Summary/Accomplishments (Outputs/Outcomes):
Development and Validation of CLUE—Changing Land Use and Estuaries Ecosystem Response Model
The intent was to capture the shifting dominance of major aquatic primary producers in response to changing nutrient loads delivered from watersheds undergoing land-use alterations. Nitrogen loading and freshwater inputs to the water body are calculated from the land-use mosaic using a process-based algorithm, including wet and dry, indirect and direct atmospheric deposition. Hydrography is based on a two-layer flushing model with direct and indirect freshwater inputs and net offshore exchanges of nutrients and phytoplankton. Hypsography, often ignored in simple box models, is included because it affects area- and volume-based calculations of planktonic and benthic metabolism. Stocks of phytoplankton and macroalgae are simulated mechanistically, although empirically based formulations were chosen over more theoretical alternatives. State variables include: phytoplankton and macroalgae biomass, DIN, DIP, pelagic, and benthic heterotrophy. Nutrient and oxygen stoichiometry are coupled to all appropriate rates, and an index of susceptibility to hypoxia is calculated. Submerged aquatic vegetation is not modeled dynamically. Rather, bathymetry and the simulated water clarity are used to predict what portion of the system offers a suitable habitat for eelgrass.
A primary goal is for this model to be general, and to use data as input that are mostly available to local managers without expensive technical site-specific studies. To evaluate the success of our model however, field sampling was conducted in a number of sites to be able to evaluate the model's generality. Extensive data were already available for the primary site for which the model was initially developed: the three sub-estuaries of Waquoit Bay, MA. In addition, a number of other sites were sampled during summers throughout the project: four in Buzzards Bay, MA; three coastal ponds on the Rhode Island south shore; and two in northeastern CT. The field sampling program provided a broad range of general indicators of the ecological state of each estuary or water body.
The model was developed and tested extensively on only the Waquoit Bay sites, and primarily the Childs River site. Thereafter, the unchanged model was supplied only the appropriate input coefficients for land use and basin bathymetry and run for the other sites. Although validation data are limited to summer data in most cases, the model results were acceptable for all the novel sites. These findings provide the strongest evidence that supports the general applicability of the model.
The model is generalized. A small set of site-specific inputs is required, but these relate to the geography and spatial scales of each site, and are likely to be readily accessible. None of the process-based parameters are site specific. The strategy was to use fixed relationships and parameters. Critical attention needs to be paid to how well this works. This approach needs to be tested further by application to additional sites.
The model is dynamic. Daily processes and material fluxes are modeled, so annual cycles of the various variables can be investigated in addition to time-average relationships.
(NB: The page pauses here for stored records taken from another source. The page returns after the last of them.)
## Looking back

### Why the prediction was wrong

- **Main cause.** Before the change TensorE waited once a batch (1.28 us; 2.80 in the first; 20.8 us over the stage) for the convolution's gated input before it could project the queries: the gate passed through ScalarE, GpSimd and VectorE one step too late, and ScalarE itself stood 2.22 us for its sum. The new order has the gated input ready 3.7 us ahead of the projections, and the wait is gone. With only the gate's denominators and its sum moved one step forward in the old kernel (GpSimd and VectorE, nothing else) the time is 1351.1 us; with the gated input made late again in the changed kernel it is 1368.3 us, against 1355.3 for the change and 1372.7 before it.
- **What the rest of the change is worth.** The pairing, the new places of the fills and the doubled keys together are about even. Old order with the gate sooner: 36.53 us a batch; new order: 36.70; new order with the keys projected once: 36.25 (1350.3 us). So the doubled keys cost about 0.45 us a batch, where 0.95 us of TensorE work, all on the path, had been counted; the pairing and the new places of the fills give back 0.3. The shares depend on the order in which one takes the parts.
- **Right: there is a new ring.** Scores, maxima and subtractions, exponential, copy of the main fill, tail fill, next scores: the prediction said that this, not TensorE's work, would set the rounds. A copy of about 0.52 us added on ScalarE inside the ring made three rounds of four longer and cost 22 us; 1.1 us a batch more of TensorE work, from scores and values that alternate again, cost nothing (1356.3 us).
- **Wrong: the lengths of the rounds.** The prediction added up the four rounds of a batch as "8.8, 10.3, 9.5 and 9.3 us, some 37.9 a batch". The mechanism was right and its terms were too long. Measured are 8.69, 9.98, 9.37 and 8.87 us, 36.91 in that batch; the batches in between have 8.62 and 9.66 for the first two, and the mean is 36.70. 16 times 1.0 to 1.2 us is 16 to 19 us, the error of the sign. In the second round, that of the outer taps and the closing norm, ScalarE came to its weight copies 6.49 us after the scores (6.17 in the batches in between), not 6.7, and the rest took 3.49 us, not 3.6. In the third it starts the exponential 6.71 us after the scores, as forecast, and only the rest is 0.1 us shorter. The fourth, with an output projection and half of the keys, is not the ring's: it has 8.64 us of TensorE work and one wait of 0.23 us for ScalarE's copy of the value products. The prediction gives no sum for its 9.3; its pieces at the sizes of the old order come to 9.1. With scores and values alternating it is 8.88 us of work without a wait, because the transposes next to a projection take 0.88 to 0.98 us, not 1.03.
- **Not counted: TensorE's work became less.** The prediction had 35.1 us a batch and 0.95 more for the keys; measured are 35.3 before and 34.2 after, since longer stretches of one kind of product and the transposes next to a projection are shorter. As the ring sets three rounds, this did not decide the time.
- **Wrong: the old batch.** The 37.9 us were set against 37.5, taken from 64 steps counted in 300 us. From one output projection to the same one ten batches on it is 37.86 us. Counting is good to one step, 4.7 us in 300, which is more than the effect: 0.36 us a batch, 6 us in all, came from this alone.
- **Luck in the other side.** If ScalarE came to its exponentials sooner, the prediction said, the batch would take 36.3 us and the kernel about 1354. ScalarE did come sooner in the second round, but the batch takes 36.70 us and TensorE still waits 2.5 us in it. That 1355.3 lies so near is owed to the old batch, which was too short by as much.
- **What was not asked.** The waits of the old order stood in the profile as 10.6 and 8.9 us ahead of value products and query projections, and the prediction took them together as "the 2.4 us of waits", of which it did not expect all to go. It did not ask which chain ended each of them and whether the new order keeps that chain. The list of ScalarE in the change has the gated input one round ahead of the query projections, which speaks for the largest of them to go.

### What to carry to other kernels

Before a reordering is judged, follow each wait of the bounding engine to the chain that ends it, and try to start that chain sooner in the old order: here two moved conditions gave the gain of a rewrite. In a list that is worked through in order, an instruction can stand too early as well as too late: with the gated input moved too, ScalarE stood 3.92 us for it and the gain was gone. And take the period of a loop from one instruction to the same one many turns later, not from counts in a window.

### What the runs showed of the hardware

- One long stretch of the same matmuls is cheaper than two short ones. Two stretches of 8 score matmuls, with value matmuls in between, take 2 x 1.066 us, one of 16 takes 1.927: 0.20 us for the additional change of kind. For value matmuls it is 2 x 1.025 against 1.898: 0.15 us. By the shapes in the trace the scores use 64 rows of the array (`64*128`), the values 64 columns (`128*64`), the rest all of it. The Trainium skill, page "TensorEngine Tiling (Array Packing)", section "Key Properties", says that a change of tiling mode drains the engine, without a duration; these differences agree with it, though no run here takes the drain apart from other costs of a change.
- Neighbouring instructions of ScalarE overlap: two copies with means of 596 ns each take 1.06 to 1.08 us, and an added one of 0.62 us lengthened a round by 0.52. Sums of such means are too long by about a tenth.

Changes in predicted stocks or descriptive indexes can be seen over the course of the year. For instance, probability of anoxia peaks during the summer months in the selected sites, but in other sites may be high year-round. This is an important advantage of this form of modeling. A range of stock and rate variables that the model produces can be compared to observations.
The model is predictive. As a result, after corroboration with observed data, a range of management scenarios can be investigated (flushing time may be altered through dredging/widening channels, nitrogen load could be reduced as a result of changes in specific land-uses or policies, etc.). This can be a valuable management and planning tool because the consequences of alternative scenarios can easily be explored. For example, changing a municipal by-law associated with reducing the number of septic beds could have essentially no impact if the vast majority of the loading comes from other land use such as fertilizers from farming. In another case, the construction of a new golf course may be enough to cause a significant increased chance of anoxia. The model can generate predictions of these possible outcomes. It may well be that the strength and reliability of these predictions will lie in the comparison of alternative scenarios that are rigorously internally consistent, rather than a less-than-perfect agreement with observed data.
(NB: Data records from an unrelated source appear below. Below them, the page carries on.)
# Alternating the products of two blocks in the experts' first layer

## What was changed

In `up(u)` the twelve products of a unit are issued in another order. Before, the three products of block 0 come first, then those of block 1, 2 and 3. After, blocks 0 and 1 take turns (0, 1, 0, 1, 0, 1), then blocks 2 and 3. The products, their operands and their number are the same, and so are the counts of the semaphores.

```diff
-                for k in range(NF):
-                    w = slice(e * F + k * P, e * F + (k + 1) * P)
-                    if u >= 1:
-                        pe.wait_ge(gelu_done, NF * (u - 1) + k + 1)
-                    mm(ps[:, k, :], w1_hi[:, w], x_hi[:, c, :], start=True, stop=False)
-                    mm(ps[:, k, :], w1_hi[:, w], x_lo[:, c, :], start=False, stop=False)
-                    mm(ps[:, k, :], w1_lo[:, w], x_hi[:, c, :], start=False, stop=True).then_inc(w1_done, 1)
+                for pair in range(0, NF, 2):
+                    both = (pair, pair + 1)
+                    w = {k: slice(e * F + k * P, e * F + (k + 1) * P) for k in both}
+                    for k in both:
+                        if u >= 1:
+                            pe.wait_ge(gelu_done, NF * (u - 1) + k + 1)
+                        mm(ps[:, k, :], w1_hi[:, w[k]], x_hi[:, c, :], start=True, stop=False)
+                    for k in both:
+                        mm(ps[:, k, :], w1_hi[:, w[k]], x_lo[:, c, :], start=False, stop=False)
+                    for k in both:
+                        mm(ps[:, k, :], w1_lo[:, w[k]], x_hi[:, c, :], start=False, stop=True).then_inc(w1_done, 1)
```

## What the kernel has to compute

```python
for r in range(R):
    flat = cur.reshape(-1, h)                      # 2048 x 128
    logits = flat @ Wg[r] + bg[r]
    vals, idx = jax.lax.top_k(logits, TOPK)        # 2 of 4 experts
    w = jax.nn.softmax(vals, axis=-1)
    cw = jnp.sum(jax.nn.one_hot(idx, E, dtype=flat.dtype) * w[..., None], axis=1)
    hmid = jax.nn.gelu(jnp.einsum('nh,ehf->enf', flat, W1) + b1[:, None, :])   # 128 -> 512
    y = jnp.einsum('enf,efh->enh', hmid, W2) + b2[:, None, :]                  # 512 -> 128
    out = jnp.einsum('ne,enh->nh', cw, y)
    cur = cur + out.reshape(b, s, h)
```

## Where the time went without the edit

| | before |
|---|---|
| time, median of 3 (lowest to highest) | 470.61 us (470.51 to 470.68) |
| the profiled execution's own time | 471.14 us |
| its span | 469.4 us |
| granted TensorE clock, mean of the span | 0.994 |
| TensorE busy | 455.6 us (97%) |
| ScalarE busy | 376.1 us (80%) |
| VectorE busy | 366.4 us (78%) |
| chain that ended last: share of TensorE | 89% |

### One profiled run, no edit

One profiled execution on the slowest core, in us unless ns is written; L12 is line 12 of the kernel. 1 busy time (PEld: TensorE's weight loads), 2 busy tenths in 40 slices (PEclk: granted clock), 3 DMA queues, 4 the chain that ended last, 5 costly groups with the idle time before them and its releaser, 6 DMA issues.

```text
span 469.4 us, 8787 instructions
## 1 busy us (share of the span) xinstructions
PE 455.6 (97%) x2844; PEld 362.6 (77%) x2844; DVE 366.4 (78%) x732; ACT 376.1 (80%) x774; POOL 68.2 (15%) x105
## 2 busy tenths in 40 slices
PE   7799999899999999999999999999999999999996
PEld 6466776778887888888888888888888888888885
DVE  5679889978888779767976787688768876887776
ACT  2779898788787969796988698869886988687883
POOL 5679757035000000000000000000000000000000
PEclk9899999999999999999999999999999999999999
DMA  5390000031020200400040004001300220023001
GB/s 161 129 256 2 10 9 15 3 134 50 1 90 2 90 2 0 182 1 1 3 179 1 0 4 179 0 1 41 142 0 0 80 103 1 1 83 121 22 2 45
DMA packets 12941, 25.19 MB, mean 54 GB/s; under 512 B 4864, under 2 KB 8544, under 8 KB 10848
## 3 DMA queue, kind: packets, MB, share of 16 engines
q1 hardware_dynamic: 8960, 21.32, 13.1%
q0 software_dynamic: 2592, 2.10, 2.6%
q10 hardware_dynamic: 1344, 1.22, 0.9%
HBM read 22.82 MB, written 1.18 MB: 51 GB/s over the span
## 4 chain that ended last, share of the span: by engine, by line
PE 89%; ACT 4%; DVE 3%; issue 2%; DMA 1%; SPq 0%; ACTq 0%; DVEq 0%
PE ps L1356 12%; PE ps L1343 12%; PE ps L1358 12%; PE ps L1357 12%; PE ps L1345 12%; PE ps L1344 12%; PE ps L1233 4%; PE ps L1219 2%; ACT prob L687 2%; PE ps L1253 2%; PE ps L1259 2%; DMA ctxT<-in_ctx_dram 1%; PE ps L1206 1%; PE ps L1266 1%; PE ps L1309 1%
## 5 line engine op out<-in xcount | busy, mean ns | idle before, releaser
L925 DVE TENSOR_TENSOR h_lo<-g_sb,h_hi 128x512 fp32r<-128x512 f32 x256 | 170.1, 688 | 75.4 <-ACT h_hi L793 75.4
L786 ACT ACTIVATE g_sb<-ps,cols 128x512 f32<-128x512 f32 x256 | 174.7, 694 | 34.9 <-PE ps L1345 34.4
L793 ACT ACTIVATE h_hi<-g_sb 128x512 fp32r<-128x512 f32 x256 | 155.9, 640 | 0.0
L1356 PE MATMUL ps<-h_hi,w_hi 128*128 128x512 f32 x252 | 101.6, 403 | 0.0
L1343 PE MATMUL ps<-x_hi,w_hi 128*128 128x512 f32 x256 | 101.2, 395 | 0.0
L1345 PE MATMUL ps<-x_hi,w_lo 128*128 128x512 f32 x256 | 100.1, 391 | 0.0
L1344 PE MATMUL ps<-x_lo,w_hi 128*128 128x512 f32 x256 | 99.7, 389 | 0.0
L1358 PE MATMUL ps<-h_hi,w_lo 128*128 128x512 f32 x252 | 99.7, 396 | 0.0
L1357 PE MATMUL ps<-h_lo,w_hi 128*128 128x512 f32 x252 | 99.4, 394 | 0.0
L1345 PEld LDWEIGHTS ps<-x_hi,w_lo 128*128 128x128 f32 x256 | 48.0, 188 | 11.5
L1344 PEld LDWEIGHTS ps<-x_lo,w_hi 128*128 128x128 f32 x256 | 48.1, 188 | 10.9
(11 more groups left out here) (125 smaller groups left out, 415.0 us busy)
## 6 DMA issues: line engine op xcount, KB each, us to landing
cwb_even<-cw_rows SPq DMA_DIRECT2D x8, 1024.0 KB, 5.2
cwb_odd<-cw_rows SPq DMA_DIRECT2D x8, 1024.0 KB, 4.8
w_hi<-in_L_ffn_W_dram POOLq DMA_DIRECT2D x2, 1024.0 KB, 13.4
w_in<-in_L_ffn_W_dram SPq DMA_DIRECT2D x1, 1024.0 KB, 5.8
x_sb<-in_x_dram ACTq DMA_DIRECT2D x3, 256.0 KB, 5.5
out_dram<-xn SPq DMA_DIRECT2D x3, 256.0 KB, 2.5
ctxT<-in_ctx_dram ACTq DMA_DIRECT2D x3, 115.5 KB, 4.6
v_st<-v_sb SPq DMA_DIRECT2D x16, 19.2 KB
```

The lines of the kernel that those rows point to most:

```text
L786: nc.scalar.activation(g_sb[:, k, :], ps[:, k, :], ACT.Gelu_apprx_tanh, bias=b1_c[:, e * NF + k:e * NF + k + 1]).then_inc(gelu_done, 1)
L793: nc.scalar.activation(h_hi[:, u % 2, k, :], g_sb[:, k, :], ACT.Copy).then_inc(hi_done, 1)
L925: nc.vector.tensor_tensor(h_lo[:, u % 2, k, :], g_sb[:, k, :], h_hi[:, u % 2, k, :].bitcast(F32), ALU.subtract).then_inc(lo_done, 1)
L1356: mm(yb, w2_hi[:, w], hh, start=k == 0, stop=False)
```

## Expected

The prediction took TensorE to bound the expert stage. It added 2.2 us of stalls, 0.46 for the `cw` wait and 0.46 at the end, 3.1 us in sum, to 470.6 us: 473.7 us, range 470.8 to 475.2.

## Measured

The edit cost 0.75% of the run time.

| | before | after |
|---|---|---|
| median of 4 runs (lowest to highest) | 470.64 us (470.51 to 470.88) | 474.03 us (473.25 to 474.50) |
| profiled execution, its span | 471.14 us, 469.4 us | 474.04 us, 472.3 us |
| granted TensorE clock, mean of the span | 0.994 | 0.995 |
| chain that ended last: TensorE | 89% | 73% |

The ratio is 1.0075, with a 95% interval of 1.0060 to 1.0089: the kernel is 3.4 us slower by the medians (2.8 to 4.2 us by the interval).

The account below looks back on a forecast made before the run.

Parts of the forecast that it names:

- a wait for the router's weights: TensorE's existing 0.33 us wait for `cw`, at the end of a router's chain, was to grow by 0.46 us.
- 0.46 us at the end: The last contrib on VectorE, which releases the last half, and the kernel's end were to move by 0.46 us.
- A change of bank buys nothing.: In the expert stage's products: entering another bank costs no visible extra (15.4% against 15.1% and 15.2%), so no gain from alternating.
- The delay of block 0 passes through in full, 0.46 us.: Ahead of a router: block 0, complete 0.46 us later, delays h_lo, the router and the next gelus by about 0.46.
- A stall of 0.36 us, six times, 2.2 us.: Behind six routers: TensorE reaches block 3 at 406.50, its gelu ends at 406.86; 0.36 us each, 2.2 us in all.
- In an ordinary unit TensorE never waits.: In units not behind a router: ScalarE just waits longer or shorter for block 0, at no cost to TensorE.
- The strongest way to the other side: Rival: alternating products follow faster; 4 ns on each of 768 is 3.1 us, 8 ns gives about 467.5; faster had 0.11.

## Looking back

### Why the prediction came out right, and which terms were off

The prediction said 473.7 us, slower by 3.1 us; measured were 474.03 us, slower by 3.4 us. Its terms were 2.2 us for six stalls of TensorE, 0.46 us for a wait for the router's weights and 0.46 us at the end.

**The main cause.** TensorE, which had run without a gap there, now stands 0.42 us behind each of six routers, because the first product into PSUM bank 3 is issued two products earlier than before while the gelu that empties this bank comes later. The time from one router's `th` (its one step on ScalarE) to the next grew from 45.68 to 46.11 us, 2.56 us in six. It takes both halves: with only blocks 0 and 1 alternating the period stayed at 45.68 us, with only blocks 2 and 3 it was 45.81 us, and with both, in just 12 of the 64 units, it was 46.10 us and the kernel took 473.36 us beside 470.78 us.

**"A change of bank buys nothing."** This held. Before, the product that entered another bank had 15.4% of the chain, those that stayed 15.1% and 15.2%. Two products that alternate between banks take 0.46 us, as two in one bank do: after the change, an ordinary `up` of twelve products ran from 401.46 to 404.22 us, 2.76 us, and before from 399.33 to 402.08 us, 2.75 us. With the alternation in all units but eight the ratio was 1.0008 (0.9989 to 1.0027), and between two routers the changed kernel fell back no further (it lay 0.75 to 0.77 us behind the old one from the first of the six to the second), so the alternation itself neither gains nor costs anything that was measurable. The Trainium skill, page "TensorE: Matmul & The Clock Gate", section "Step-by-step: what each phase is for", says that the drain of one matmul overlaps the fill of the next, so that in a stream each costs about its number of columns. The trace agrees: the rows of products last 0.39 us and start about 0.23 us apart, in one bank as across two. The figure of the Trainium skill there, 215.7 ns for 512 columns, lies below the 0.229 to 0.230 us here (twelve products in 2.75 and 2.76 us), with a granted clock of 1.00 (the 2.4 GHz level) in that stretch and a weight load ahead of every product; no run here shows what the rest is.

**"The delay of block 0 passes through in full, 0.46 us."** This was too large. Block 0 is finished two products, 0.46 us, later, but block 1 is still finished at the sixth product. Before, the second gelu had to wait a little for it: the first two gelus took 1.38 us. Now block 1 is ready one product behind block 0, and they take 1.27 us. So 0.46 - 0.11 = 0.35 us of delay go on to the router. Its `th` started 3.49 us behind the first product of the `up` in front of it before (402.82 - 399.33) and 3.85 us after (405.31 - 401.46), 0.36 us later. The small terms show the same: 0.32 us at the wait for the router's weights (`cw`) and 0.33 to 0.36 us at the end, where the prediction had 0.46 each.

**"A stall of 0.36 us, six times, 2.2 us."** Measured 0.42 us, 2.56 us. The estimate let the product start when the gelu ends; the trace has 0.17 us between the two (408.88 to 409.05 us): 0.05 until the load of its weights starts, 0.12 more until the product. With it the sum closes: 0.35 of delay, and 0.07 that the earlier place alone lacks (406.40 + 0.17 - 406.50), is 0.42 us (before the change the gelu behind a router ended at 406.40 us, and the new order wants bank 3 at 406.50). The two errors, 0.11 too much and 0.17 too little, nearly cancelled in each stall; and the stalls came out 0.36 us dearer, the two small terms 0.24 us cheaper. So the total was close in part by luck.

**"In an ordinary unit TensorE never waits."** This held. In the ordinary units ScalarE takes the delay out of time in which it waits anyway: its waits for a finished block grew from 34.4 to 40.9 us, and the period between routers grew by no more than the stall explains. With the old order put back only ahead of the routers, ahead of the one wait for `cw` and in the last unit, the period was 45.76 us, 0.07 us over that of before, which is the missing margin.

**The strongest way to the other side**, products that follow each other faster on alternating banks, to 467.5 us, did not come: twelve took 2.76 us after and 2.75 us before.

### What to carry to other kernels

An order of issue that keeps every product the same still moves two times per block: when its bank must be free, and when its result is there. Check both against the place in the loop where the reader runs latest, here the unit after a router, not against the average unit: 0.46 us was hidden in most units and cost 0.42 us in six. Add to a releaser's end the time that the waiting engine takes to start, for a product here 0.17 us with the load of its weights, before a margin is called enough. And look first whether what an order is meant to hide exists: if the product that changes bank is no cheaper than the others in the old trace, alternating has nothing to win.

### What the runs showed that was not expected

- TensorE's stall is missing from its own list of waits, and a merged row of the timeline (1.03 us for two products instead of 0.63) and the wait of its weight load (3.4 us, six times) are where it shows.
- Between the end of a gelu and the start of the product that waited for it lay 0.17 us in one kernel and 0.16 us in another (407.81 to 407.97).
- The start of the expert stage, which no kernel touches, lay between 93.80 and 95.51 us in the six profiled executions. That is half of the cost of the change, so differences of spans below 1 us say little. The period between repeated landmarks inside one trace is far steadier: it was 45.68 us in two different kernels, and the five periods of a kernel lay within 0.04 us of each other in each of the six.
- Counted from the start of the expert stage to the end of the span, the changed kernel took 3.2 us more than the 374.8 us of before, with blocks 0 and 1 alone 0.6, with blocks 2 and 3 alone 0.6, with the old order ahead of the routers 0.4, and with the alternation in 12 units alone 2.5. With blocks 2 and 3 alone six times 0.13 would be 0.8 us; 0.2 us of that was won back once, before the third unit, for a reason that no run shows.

The CLUE model is general, and appears to simulate reasonably well the overall patterns of ecologically important variables related to the eutrophication in a range of shallow coastal sites in MA, RI, and CT. The model must be applied to a greater range of geographically diverse sites to evaluate its generality, yet it already behaves well for multiple sites that are typical of many others in the locale. Although its formulations are empirical, they capture causal information about important underlying processes. Including a range of input compartments allows comparison with many different measures of rates and stocks, which increases the chance that the model is capturing the basic ecological interactions. This also means that the model is more likely to be valid when applied to scenarios different from the status quo.
Nitrogen loading rates have been estimated by a number of computational schemes. Despite the importance of this input rate to coastal waters, its value alone has proved to be of little practical use to planners and managers. The model extends the N-load estimate into the water body, providing information on how these aquatic ecosystems might change under various loading scenarios. Further, the model appears to have some generality with minimal site-specific requirements, and it may be useful to numerous localities in coastal New England. For example, citizens and town planners might explore with the model comparative scenarios of different zoning guidelines and development to buildout. Such results will be internally consistent; a point that may be more critical than absolute accuracy.
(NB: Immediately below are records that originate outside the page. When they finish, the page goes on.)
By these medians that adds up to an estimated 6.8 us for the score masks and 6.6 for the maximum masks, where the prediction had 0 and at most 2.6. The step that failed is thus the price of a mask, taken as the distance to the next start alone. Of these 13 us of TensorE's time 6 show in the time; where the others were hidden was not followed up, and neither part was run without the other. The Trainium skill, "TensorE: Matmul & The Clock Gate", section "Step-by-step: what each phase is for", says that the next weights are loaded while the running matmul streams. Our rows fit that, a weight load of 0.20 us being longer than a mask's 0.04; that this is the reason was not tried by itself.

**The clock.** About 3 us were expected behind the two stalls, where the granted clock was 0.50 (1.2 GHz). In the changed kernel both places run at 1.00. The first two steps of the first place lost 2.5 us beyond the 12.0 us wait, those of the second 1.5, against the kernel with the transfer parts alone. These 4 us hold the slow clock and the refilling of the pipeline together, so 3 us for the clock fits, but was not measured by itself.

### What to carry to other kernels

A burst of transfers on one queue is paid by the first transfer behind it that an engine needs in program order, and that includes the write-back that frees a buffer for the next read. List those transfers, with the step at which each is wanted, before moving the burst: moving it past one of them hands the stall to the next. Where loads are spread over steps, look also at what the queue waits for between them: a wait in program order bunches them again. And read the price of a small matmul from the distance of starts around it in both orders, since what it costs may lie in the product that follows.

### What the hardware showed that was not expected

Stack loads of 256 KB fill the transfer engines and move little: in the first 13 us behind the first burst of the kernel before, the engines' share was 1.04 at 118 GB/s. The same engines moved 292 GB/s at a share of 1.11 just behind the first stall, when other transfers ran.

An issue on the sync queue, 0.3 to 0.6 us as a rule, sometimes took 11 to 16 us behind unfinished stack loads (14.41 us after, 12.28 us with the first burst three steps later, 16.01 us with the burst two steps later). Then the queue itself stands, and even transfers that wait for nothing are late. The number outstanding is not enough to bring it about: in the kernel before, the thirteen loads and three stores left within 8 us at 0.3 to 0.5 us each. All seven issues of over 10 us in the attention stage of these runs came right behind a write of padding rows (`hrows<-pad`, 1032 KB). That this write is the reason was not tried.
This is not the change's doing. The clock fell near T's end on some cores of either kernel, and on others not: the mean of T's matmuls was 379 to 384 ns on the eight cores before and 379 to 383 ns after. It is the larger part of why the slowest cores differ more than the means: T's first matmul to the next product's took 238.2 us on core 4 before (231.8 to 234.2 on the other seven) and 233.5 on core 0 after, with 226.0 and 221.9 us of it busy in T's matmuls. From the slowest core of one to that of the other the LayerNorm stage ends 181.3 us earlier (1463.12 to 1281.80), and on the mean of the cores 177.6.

Changing Land Use and Effects on Estuarine Biotic Integrity
The effects of eelgrass habitat loss were quantified on fish abundance, biomass, species composition and species richness, life-history characteristics, and habitat use by examining the response of the fish community to eelgrass loss in Waquoit and Buttermilk Bays over an 11-year period (1988-1999), and in 14 other embayments of Buzzards Bay during 1993, 1996, and 1998. Overall, fish abundance, biomass, and diversity decreased significantly along the gradient of decreasing eelgrass habitat complexity. Loss of eelgrass was accompanied by significant declines in these measures of fish community structure.
Based on these data, an index of estuarine biotic integrity (EBI) was applied to 36 sites in 16 estuaries on Cape Cod and in Buzzards Bay, MA. The EBI is comprised of eight metrics that measure important characteristics of the fish assemblage: numerical abundance, biomass, total species, species dominance, and species composition by life history and activity zone, and individual health. The EBI tracked habitat degradation over time in Waquoit and Buttermilk Bays. Average EBI values in medium-quality habitats of Buzzards Bay estuaries during 1996 and 1998, were less than expected based on earlier EBI values from Waquoit and Buttermilk Bays, suggesting that many of these sites are in transition from medium to low quality. The results indicate that the EBI is sensitive to habitat quality change, and further suggest that low-quality habitats may approach a stable fish community structure that is well reflected by the EBI. The relationship of the EBI to an independent measure of water quality demonstrated inherent time lags between the degradation and improvement of water quality, fish habitat, and response of the fish community.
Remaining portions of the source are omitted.